Parmi les problèmes fondamentaux qu'un système satisfaisant doit résoudre, la Chambre mentionne donc, sans entrer dans les détails de la technique d'application :
"La distribution interne du pouvoir d'achat (argent) nécessaire pour permettre à la nation d'acheter toute sa production. Si cela était fait, la nation pourrait également consommer les produits des autres nations qu'elle importerait en échange de la partie de ses propres produits dont elle n'a pas besoin."
Le rapport traite assez explicitement des relations d'échange entre les divers pays, à la lumière des réalités auxquelles le signe doit plier, et non pas d'après un signe contrôlé arbitrairement auquel les réalités doivent se subordonner. _
La Chambre de Commerce de Londres compte, comme membres actifs, 9,000 firmes et compagnies. En outre, 39 associations commerciales et industrielles, avec un effectif de 50,000 membres, lui sont affiliées et sont représentées dans son conseil.
C'est donc, semble-t-il, un corps important dont le rapport devrait avoir un certain poids.
Mais ce rapport a le défaut de critiquer la finance "orthodoxe" et de réclamer une économie nouvelle, une économie de distribution "vingtième siècle". Il n'en faut pas plus pour lui fermer les avenues de la publicité.

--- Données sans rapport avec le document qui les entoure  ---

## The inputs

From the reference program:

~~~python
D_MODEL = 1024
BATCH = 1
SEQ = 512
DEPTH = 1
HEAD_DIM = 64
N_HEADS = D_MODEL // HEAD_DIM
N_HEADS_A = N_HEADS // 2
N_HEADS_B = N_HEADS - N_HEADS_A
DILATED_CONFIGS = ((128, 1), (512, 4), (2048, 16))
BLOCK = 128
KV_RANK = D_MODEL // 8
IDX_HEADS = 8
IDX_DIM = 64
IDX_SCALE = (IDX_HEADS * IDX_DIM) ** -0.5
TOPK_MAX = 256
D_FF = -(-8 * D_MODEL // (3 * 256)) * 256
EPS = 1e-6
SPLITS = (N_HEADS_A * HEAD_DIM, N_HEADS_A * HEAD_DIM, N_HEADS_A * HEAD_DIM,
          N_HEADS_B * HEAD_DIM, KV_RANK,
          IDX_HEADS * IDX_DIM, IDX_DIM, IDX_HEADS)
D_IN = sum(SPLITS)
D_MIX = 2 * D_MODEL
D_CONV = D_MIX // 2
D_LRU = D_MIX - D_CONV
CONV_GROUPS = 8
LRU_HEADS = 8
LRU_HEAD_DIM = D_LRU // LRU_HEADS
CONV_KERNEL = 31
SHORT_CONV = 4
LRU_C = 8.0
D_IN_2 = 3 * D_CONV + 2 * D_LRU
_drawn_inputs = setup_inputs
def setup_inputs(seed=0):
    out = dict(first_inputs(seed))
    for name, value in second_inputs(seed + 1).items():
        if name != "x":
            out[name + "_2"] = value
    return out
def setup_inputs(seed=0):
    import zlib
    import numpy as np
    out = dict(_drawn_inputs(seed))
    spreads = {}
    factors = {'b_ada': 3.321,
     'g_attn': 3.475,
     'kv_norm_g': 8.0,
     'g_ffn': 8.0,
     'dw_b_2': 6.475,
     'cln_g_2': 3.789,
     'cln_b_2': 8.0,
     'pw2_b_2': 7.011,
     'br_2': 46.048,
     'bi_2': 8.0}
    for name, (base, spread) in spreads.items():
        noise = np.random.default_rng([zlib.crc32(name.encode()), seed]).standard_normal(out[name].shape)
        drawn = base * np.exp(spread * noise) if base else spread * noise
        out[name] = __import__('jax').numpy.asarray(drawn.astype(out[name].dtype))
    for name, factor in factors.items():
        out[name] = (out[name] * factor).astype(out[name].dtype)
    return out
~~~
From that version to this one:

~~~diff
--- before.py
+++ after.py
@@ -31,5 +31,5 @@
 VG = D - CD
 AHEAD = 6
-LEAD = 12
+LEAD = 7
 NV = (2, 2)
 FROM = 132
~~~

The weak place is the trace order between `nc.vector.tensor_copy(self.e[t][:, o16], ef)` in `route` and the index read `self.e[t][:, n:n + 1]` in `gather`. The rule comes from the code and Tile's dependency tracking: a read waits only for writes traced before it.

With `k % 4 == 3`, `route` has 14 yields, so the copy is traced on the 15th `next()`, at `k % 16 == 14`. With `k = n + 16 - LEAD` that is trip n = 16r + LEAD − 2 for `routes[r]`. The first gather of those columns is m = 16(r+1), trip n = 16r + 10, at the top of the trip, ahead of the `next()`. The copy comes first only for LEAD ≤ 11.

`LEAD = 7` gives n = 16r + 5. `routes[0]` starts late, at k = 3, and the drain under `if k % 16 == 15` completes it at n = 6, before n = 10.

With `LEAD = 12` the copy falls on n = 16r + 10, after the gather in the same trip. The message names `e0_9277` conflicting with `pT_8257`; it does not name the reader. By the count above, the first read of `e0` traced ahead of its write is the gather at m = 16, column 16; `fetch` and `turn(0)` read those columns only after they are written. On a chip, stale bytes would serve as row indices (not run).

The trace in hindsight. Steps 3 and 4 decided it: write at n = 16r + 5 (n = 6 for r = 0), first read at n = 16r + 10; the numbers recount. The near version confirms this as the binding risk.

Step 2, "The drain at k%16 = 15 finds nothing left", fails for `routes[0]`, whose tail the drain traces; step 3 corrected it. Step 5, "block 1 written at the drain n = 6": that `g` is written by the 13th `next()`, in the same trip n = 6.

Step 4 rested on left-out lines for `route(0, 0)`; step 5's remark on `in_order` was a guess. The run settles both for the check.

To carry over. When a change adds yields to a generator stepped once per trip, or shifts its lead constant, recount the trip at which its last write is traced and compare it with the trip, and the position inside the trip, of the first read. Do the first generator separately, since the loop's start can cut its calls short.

On fera beaucoup plus de tapage autour des plans sortis des têtes de diplômés de l'École Économique de Londres. Ceux-ci ne font pas mal à la finance orthodoxe.
Au comité fédéral de la restauration d'après-guerre, présidé par le Dr. Cyril James, diplômé de l'École Économique de Londres, on a demandé au docteur James son opinion sur ce rapport de la Chambre de Commerce de Londres. Il a répondu en substance : "Je ne le sais vraiment pas ; je n'ai pas pris la peine de le lire, ou si je l'ai lu, je ne me suis pas appliqué à le retenir." (Hansard, 24 mars, p. 1584).
Le Dr. James préfère ses plans. Ses plans qui ne dérangeront pas la féodalité financière. Ses plans qui, disait-il récemment au Sénat, peuvent augmenter graduellement la prospérité du Canada tout en ne faisant que doubler sa dette nationale durant les cent prochaines années.
D'abord, c'est à voir si la dette nationale ne fera que doubler en cent ans. Elle grimpe à une autre allure pendant cette guerre-ci, et qui nous garantit que les plans du Dr. James empêcheront une autre guerre ? Ne faudra-t-il pas donner des chances de faire des plans à d'autres faiseurs de plans de son école ?
Puis, pourquoi faut-il que le Canada augmente sa dette lorsqu'il se développe ?
Les gouvernants du jour — les mêmes qui ont lamentablement failli à leur tâche pendant dix années de misère en face de l'abondance — peuvent fermer l'oreille aux voix qui réclament une économie nouvelle et s'en remettre aux derniers des Mohicans de l'économie-dette. Mais l'Union des Électeurs grossit et se charge, soit de décrotter certaines méninges, soit de leur désigner un coin dans les musées des antiquités curieuses.